Et pourtant. Pourtant Casagemas est mort, le 17 février, d’une balle qu’il s’est tirée dans la tête, dans un de ces cafés de Clichy qui leur servaient de salons. Avant, il avait essayé de tuer Germaine, par jalousie, par dépit, en vain. Mais lui, il ne s’est pas raté. Picasso n’était pas là – reparti en Espagne. Depuis son retour, ce dernier essayait de conjurer son absence, comme si, en devenant un peu Casagemas, un peu de Casagemas allait continuer à vivre en lui. Alors, il avait pris l’atelier de son ami, à Montmartre, et, avec l’atelier – un bien grand mot pour cette chambre tout juste meublée –, il avait aussi pris Germaine, qui lui avait tout raconté. Et puis il avait peint, comme on témoigne, ou pour se faire pardonner : Casagemas dans son cercueil, la tempe trouée. Un tableau fait à l’été, dès son retour, une pure invention donc, mais qui donne à croire qu’il était là, à veiller le mort, comme il l’avait vu faire, enfant, en Espagne.
C’est chez Van Gogh, dont Matisse, Derain et Vlaminck n’ont cessé de lui parler depuis qu’il est revenu de Madrid, parce qu’ils ont été stupéfiés par une exposition qui vient de s’achever et que ce maudit voyage lui a aussi fait manquer, qu’il va puiser la force de peindre cela. Un peintre suicidé pour peindre un autre peintre suicidé. « C’est ça, la peinture, se dit Picasso : des morts qui parlent aux morts. »
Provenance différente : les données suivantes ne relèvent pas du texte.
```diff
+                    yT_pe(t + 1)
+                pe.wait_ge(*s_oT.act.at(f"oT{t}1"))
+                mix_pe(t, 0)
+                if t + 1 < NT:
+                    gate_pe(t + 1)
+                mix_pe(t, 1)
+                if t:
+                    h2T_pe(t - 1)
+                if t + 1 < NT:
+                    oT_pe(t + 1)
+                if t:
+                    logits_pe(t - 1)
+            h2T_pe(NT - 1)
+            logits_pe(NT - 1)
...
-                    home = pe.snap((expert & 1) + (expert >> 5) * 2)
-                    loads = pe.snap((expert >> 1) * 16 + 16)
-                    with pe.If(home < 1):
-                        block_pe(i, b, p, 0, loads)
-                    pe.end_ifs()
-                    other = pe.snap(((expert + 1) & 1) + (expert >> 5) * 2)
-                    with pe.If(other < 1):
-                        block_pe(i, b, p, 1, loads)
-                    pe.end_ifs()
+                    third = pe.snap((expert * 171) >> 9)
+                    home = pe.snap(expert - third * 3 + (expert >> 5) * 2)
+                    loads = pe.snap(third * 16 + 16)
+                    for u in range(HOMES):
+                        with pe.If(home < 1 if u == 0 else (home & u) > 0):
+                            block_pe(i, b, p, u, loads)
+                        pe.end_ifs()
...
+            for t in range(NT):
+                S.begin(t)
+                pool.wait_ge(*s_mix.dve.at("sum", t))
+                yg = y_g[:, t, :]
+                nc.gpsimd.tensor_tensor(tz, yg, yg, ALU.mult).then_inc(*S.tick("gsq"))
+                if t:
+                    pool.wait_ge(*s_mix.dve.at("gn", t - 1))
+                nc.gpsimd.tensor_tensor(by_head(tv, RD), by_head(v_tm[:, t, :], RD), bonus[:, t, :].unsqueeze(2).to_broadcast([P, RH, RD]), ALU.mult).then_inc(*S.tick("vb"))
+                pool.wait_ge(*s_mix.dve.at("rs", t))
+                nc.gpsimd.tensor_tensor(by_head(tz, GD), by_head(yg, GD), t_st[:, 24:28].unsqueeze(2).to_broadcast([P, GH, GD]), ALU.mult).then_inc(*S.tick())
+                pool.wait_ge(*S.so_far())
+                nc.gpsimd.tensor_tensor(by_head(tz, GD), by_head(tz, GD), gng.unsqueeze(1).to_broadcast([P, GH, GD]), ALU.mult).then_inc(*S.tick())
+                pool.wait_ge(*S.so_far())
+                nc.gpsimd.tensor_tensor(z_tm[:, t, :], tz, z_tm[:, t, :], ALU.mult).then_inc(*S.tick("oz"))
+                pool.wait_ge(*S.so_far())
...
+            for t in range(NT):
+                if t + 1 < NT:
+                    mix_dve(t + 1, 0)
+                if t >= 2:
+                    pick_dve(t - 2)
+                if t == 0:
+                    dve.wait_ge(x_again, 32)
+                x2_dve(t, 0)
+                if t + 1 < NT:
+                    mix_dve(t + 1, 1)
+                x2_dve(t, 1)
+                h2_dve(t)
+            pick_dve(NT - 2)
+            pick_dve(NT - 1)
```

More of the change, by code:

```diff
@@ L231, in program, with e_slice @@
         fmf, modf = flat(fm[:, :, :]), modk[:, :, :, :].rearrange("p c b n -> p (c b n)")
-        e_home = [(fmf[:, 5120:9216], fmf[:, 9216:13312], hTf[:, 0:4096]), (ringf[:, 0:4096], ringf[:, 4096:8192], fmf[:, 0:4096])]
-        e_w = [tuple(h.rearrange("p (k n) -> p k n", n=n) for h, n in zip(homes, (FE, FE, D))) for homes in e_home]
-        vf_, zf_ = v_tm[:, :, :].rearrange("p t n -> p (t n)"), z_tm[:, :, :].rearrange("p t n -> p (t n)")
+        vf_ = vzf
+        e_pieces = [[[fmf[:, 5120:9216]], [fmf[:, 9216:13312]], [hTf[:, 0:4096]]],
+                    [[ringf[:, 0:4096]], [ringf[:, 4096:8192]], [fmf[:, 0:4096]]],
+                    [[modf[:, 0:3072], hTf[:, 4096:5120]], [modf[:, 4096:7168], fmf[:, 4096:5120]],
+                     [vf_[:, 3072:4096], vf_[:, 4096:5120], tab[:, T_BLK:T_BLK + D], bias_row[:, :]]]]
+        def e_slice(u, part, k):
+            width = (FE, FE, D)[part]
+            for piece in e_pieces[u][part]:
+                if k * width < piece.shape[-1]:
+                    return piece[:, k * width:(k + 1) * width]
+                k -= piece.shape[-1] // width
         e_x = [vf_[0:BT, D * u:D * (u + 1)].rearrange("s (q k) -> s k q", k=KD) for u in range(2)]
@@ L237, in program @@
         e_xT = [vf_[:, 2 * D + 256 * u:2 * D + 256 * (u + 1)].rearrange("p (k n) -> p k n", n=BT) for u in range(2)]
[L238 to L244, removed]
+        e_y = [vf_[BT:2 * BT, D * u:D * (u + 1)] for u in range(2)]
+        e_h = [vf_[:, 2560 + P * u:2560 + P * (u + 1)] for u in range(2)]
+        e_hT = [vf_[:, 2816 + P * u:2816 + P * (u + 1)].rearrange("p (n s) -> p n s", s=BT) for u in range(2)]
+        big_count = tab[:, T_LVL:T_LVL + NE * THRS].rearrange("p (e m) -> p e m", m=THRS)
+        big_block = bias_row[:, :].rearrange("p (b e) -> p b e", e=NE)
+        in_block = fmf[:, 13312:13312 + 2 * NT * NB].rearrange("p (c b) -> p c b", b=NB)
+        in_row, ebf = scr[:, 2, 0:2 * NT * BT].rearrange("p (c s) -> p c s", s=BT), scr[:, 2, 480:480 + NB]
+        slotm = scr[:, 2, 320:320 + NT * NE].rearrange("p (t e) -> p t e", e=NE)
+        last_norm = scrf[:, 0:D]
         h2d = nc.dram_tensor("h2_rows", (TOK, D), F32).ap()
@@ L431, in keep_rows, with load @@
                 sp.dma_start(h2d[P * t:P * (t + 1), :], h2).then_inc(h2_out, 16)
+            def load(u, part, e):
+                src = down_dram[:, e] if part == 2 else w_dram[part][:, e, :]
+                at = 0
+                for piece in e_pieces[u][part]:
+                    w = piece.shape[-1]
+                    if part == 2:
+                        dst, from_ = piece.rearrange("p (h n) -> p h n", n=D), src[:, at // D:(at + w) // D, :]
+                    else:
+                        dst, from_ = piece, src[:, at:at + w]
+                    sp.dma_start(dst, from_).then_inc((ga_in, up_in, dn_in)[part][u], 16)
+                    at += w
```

Alors il a peint la mort dans des éclats d’orange et de rouge. Un rouge qu’il a arraché au Café de nuit de Vincent – « Décidément, les cafés sont comme des cimetières », pense-t-il –, tel un cannibale arrachant un morceau de sa proie. Mais ce matin, Picasso a envie d’autre chose, et cette envie le saisit au point qu’il voit à peine la fille qui lui fait signe, et n’aperçoit même pas la bonne sœur qui se tient à l’entrée monumentale de la prison, trousseau de clefs à la ceinture. Il pense à Casagemas et, sans même savoir pourquoi, il a envie de peindre en bleu. Ce sera la couleur du deuil, celle des tableaux qu’il fera pour lui, et qu’il ne montrera à personne. Il vient d’oser faire son autoportrait, qu’il
a appelé Yo Picasso, et il estime que, s’il veut devenir quelqu’un, il doit d’abord donner à Casagemas un digne enterrement en peinture.
« Ça sera une évocation, se dit-il soudain ! » Un rêve espagnol fait à Paris, où l’ami est veillé par les filles de la prison Saint-Lazare tout de bleu vêtues, dans un paysage à la El Greco. L’apothéose de Casagemas ! Picasso sourit et, sans même prêter attention à la fille mélancolique qui s’est accrochée à son bras, il repart vite à Montmartre afin de se mettre au travail.
Exposition « Devenir Piccaso : Paris 1901 » au Courtaulg Institute of Art Gallery, Londres (Grande-Bretagne), du 14 février au 26 mai 2013.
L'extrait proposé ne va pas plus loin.